Le jeudi 23 janvier 2025, s’est tenue dans la commune de Komki-Ipala, un cadre de concertation réunissant les acteurs des filières agricoles locales, les responsables de la mairie et le représentant du service départemental de l’agriculture. Organisé par l’OCADES Caritas Burkina, Secrétariat Exécutif Diocésain de Ouagadougou, l’activité avait pour but d’identifier et de répertorier les contraintes et défis freinant le développement de ces filières et de formuler des recommandations ou des perspectives d’action palliatives au niveau de chaque commune d’intervention. Cette initiative s’inscrit dans le cadre des activités de son projet dénommé « Projet de renforcement de l’adoption des bonnes pratiques agroécologiques par les populations de cinq (05) villages des communes de Kayao, de Komki-Ipala et de Sourougbila », soutenu par Secours Catholique Caritas France. Cette journée de réflexion a permis de réunir des acteurs clés de l’agriculture et des responsables locaux, pour échanger sur les enjeux spécifiques des filières agricoles dans lesdites communes bénéficiaires.
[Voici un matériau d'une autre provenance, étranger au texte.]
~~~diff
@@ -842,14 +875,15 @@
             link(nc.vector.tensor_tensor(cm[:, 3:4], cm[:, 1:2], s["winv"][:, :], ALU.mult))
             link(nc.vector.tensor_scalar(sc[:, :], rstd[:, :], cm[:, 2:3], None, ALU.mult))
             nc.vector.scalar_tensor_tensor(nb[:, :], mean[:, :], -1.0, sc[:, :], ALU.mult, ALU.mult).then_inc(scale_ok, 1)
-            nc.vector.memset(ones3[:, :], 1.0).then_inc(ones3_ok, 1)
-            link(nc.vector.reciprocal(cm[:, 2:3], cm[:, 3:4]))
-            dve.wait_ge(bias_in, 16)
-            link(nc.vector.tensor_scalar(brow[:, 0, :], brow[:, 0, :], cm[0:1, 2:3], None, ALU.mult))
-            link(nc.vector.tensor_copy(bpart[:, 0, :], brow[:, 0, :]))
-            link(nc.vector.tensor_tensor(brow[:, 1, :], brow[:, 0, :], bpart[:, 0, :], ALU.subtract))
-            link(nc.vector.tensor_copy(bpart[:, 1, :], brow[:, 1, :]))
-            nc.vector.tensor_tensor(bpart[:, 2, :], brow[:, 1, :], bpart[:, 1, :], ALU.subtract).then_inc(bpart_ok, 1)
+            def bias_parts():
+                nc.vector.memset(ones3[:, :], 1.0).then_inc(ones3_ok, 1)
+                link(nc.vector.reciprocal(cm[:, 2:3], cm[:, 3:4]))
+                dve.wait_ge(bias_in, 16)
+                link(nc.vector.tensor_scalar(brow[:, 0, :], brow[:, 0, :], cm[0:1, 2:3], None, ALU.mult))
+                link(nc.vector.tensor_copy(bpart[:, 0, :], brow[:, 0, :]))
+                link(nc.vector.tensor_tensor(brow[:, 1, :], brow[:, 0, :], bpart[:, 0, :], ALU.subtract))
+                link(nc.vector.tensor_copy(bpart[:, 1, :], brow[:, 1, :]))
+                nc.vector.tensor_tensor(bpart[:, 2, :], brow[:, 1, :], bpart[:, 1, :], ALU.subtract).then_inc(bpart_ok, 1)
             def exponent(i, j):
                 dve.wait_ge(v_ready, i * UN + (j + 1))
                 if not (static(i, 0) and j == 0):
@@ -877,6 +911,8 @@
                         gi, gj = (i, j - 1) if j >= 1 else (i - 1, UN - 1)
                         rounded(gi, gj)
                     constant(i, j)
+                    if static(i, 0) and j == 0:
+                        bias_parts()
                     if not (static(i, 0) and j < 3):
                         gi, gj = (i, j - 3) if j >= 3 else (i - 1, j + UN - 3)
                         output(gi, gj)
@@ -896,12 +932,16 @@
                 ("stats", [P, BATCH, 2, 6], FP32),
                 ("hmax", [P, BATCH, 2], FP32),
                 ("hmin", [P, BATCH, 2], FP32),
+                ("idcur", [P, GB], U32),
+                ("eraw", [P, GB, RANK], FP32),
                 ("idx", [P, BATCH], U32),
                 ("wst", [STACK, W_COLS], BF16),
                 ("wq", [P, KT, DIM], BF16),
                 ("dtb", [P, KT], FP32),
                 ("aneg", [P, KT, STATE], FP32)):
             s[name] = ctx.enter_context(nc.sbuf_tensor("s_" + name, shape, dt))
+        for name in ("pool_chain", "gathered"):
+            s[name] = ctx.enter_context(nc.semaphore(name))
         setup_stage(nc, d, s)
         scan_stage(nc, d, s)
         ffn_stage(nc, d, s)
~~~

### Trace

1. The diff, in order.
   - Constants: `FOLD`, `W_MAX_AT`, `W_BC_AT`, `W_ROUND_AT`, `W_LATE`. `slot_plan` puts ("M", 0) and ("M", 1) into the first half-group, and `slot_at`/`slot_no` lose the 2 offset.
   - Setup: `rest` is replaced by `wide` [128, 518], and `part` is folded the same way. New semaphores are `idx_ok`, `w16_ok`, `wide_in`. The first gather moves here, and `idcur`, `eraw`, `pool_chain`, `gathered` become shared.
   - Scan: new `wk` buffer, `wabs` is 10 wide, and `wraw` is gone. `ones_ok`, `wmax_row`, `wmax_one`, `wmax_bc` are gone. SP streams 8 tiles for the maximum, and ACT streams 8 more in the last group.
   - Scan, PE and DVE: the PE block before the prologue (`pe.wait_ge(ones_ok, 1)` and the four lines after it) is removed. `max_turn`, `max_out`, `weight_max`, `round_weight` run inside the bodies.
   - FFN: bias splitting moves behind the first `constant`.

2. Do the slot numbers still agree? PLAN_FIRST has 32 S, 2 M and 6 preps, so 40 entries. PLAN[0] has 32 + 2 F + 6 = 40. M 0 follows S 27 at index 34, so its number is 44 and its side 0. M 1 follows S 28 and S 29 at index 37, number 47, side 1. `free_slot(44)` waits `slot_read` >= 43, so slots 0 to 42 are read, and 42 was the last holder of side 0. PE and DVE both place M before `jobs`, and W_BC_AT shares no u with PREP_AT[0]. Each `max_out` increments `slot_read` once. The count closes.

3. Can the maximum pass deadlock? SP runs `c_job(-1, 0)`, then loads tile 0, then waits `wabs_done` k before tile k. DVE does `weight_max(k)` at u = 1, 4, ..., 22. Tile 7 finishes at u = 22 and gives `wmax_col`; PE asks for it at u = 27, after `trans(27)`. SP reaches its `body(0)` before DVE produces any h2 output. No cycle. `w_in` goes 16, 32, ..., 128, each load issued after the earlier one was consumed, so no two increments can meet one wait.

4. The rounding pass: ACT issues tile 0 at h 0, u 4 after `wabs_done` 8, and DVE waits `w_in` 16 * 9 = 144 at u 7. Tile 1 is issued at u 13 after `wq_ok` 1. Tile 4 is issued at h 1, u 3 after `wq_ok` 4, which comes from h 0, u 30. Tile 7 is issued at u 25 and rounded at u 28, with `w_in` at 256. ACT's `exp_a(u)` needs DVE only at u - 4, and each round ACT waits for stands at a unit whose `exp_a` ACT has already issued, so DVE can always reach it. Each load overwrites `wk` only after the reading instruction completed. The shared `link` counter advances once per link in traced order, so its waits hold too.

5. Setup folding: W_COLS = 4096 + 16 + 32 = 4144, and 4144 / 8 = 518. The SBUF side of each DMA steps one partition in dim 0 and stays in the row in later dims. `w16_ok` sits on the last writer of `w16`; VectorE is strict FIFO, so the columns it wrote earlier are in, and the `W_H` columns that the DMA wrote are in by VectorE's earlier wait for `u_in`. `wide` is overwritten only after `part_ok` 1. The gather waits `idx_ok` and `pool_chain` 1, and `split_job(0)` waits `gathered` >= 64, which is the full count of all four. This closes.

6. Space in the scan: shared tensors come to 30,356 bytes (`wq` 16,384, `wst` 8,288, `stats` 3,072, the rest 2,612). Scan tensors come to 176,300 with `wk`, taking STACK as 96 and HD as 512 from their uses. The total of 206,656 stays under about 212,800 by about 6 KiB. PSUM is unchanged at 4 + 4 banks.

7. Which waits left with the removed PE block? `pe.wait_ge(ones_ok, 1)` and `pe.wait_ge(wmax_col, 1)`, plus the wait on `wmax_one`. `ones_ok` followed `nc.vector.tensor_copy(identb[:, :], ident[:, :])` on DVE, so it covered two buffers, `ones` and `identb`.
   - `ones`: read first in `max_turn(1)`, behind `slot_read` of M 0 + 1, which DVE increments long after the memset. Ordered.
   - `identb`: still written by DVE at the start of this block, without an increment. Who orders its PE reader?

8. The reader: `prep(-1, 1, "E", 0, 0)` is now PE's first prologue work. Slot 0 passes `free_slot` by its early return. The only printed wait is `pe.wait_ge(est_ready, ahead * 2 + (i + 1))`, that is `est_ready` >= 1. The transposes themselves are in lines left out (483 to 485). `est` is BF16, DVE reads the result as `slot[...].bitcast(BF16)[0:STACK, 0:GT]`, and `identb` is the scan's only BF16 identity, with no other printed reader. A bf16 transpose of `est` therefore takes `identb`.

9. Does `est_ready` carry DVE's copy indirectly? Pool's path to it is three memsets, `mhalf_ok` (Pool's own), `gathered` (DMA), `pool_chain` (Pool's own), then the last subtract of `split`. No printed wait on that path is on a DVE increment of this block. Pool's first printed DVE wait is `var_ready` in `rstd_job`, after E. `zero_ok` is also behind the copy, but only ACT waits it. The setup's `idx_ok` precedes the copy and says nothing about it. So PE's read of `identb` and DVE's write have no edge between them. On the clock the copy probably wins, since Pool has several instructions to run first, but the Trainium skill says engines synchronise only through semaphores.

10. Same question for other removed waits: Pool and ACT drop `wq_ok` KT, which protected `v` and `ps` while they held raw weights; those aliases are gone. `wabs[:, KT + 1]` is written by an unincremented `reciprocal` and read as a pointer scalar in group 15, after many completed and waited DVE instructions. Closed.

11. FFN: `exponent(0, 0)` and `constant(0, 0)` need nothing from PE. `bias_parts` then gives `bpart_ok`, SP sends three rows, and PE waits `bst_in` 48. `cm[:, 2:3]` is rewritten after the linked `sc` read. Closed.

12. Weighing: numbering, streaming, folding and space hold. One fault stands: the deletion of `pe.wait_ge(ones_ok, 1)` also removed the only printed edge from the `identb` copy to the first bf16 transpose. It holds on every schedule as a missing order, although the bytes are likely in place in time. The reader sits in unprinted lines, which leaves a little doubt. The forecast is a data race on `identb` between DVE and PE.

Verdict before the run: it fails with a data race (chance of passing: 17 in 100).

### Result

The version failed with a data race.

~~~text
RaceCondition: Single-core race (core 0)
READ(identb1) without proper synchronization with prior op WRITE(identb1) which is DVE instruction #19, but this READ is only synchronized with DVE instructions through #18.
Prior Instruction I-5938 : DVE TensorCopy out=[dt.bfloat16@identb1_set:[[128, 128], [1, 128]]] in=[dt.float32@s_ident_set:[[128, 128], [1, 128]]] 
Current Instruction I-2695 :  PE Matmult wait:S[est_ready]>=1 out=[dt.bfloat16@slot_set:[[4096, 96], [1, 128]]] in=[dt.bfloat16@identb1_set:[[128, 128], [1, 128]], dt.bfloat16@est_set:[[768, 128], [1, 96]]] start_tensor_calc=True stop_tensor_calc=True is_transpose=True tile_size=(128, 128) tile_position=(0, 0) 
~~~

Au cours de cette rencontre d’échange, animée par madame ILBOUDO Edites Marie, chargée de projet Femme Jeunesse Famille à l’OCADES Diocésaine de Ouagadougou les participants ont pu identifier quatre (04) contraintes majeures empêchant un véritable développement des filières agricoles à savoir :
- Le Manque d’infrastructures adéquates :
L’insuffisance d’infrastructures de stockage et de transport a été citée comme l’une des principales limitations à l’essor des filières agricoles. Cela impacte directement la qualité des produits et leur compétitivité sur les marchés locaux et régionaux. - L’Accès limité au financement
Les agriculteurs, souvent dépourvus de mécanismes de crédit accessibles, se retrouvent dans l’incapacité d’investir dans des équipements modernes, des semences de qualité ou de nouvelles techniques de production. - Le Climat et les pratiques agricoles non durables
La variabilité climatique, exacerbée par des pratiques agricoles peu respectueuses de l’environnement, constitue un défi majeur. Les participants ont souligné la nécessité d’encourager des pratiques agroécologiques pour renforcer la résilience face aux changements climatiques. - L’insuffisance de Formation, d’information et sensibilisation
Un autre défi identifié réside dans le manque de formation et d’informations disponibles pour les producteurs sur les techniques agricoles modernes, ainsi que sur les avantages des pratiques agroécologiques.
Dans la perspective d’apporter une réponse adéquate aux défis identifiés, des recommandations ont été formulées à savoir :
- Améliorer les infrastructures agricoles
Il est essentiel d’investir dans des infrastructures de stockage et de transformation pour améliorer la qualité des produits et faciliter leur accès aux marchés. Cela passe par des investissements dans la réalisation/réhabilitation des ouvrages hydrauliques : la réhabilitation des forages et le curage des barrages, afin de maximiser la productivité et de sécuriser les ressources en eau pour l’agriculture ; des infrastructures de stockage et de transformation en vue de créer une valeur ajoutée aux produits agricoles pour des ventes à de meilleur prix
- Faciliter l’accès au financement :
Mettre en place des mécanismes de financement adaptés pour les petits exploitants agricoles, tels que des crédits à faible taux d’intérêt et des subventions pour l’achat de matériel agroécologique. - Renforcer les compétences des producteurs :
Des programmes de formation réguliers sur les techniques agricoles modernes et les bonnes pratiques agroécologiques doivent être développés et diffusés auprès des agriculteurs. - Promouvoir les pratiques agroécologiques :
Encourager l’adoption de pratiques respectueuses de l’environnement pour assurer la durabilité des filières agricoles et renforcer la résilience face aux conditions climatiques changeantes. Une des recommandations retenues pour y parvenir consiste à formaliser, outiller et renforcer les compétences des comités d’usagers de l’eau de barrage (CUE) pour une meilleure gestion des ressources en eau. Ces comités joueront un rôle crucial en accompagnant les producteurs dans l’utilisation rationnelle et durable de l’eau, une ressource précieuse et souvent limitée.
La journée de réflexion à Komki-Ipala a permis d’ouvrir un dialogue constructif entre les acteurs des filières agricoles et les parties prenantes locales. Les recommandations issues de cette rencontre seront essentielles pour la formulation de stratégies adaptées à chaque commune, afin de surmonter les obstacles identifiés et de favoriser un développement durable et inclusif des filières agricoles. Il est désormais impératif que les actions et les réflexions menées trouvent une application concrète sur le terrain pour renforcer la résilience des communautés agricoles du Burkina Faso.